FB/KAT & Roman Kostrzewski

Roman Kostrzewski uroczyście pożegnany przez fanów

Legenda polskiego heavy metalu i jeden z najbardziej znanych rodzimych satanistów został pożegnany przez rodzinę i fanów. Tuż po ceremonii tłum zgromadzony na cmentarzu w Bytomiu odśpiewał jeden z największych przebojów zespołu KAT.

Legenda metalu

Roman Kostrzewski odszedł po długiej walce z chorobą nowotworową. Jego zgon nastąpił 10 lutego, a w chwili śmierci miał 61 lat. Zostawił po sobie dziesiątki kultowych utworów heavy metalowych oraz wspomnienia związane z setkami wspaniałych koncertów.
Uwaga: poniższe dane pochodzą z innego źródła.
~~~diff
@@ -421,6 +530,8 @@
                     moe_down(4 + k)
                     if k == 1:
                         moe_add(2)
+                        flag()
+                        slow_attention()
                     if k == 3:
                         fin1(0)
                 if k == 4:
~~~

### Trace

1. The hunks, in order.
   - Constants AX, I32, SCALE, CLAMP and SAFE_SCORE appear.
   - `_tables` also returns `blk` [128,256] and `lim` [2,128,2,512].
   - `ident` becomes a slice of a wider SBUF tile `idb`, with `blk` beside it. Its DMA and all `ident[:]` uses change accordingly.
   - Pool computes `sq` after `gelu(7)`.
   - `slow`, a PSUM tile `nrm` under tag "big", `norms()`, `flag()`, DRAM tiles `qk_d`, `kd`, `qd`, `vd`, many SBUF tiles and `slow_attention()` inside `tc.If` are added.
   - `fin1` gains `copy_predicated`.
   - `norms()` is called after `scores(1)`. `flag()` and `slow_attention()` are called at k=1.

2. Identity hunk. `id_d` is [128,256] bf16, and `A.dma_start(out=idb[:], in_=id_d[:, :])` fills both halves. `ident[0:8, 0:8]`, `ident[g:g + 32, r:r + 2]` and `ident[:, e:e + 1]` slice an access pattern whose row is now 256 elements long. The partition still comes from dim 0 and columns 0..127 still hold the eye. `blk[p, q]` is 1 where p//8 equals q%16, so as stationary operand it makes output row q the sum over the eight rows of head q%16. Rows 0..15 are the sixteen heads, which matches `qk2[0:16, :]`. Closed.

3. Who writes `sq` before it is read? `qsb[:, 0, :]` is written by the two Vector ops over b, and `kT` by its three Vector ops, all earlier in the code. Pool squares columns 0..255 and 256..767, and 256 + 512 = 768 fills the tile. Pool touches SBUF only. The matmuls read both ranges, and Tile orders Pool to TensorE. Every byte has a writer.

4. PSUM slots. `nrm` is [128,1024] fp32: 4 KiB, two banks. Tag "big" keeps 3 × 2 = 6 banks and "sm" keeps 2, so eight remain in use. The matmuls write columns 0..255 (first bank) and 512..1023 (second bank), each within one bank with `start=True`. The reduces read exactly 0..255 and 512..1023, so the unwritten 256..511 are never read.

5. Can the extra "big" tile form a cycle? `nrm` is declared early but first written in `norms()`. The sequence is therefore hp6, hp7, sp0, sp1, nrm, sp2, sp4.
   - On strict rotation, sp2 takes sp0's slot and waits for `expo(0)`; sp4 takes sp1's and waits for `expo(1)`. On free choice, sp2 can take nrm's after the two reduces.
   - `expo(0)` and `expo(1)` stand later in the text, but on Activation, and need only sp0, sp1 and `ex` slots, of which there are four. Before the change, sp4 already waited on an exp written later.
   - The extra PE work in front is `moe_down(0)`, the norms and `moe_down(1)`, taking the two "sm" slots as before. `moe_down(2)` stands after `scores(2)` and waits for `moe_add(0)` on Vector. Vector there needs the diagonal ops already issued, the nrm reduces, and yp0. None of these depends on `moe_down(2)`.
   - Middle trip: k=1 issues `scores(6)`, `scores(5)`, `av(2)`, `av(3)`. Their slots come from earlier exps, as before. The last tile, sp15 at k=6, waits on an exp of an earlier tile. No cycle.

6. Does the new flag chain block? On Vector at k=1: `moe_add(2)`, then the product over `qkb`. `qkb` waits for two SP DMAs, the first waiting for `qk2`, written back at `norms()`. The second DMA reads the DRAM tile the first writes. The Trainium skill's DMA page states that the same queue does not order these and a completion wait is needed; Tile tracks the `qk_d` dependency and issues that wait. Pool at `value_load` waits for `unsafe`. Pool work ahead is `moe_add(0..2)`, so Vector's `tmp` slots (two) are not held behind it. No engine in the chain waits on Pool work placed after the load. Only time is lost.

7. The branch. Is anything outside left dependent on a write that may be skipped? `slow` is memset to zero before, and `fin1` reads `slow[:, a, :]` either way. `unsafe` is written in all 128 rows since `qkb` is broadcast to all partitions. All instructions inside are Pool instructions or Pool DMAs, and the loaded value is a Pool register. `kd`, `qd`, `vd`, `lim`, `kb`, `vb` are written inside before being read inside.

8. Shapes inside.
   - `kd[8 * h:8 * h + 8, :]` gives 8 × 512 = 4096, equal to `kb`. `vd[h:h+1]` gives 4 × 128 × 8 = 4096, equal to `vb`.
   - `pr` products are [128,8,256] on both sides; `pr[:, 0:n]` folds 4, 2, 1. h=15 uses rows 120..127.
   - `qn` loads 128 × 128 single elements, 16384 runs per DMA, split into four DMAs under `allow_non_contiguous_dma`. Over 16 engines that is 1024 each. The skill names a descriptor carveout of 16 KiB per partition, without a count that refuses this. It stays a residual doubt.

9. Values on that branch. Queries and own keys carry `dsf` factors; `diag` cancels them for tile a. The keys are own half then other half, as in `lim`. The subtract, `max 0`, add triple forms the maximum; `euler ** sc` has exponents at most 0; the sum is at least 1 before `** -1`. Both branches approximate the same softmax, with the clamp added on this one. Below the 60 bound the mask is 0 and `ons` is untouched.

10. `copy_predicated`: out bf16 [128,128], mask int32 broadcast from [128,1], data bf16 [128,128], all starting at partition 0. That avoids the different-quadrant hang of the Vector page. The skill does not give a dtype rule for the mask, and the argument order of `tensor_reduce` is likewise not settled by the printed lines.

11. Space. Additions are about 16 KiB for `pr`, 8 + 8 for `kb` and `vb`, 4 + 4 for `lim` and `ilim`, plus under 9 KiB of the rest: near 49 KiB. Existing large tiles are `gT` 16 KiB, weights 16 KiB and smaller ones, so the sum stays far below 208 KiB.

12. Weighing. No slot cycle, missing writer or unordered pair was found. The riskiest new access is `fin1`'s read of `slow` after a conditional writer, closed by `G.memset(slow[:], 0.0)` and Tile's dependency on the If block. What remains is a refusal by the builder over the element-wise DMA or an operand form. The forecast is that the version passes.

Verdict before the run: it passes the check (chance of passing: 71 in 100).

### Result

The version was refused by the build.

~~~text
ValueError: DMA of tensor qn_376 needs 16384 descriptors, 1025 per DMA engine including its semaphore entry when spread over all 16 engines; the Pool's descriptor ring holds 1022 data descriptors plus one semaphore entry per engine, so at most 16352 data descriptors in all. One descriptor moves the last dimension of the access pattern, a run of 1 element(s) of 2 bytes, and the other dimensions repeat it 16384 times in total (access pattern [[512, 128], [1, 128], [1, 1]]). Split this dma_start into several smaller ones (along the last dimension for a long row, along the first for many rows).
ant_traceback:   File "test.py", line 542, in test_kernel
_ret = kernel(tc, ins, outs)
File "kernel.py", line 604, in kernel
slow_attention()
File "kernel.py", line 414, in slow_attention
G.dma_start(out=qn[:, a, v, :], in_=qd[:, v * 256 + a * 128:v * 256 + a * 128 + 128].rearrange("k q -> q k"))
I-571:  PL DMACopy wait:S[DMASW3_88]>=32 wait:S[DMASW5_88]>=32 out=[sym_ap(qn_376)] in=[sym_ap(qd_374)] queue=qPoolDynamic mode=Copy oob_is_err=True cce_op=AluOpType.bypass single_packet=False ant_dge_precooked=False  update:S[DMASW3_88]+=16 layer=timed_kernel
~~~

Poza dokonaniami muzycznymi fani z pewnością pamiętają zrealizowany przez niego audiobook "Biblii Szatana".

Pogrzeb Kostrzewskiego

O śmierci Romana Kostrzewskiego poinformował na swoich social mediach zespół Kat & Roman Kostrzewski. Doczekaliśmy się wielu poruszających nekrologów autorstwa osób związanych z kulturą czy dziennikarstwem. Tak o odejściu Kostrzewskiego napisał Jakub Żulczyk:

Z rzeczy ważnych. Zmarł Roman Kostrzewski, obywatel zero polskiego heavy metalu, gwiazda wolności w naszym katotalibańskim piekiełku. W samym środku lat 90tych, rekonkwisty kleru i zbiorowej histerii na punkcie Wojtyły, Kostrzewski wydał kasetowego audiobooka, na którym czytał "Biblię Szatana" La Veya. Chociażby ta odwaga zasługuje na szacunek, nawet jeśli sam La Vey to postać raczej komediowo-wodewillowa. Sam nie powiem, żebym był jakimś chuliganem Kata, ale w podstawówce kaseta z "Oddechem wymarłych światów" na półce była i leciała. RIP Lucyperze, cześć Twojej nieświętej pamięci.

Łza dla cieniów minionych

Ceremonia pogrzebowa legendy heavy metalu odbyła się w Bytomiu. Tuż po pożegnaniu Romana Kostrzewskiego przez jego rodzinę i przyjaciół byliśmy świadkami wzruszającego momentu. Wszyscy fani, który przyjechali, by uczcić pamięć o naczelnym polskim sataniście, wraz z zespołem KAT odśpiewali akustyczną wersję utworu pod tytułem "Łza dla cieniów minionych", a więc jednego z najbardziej kultowych przebojów napisanych przez Kostrzewskiego.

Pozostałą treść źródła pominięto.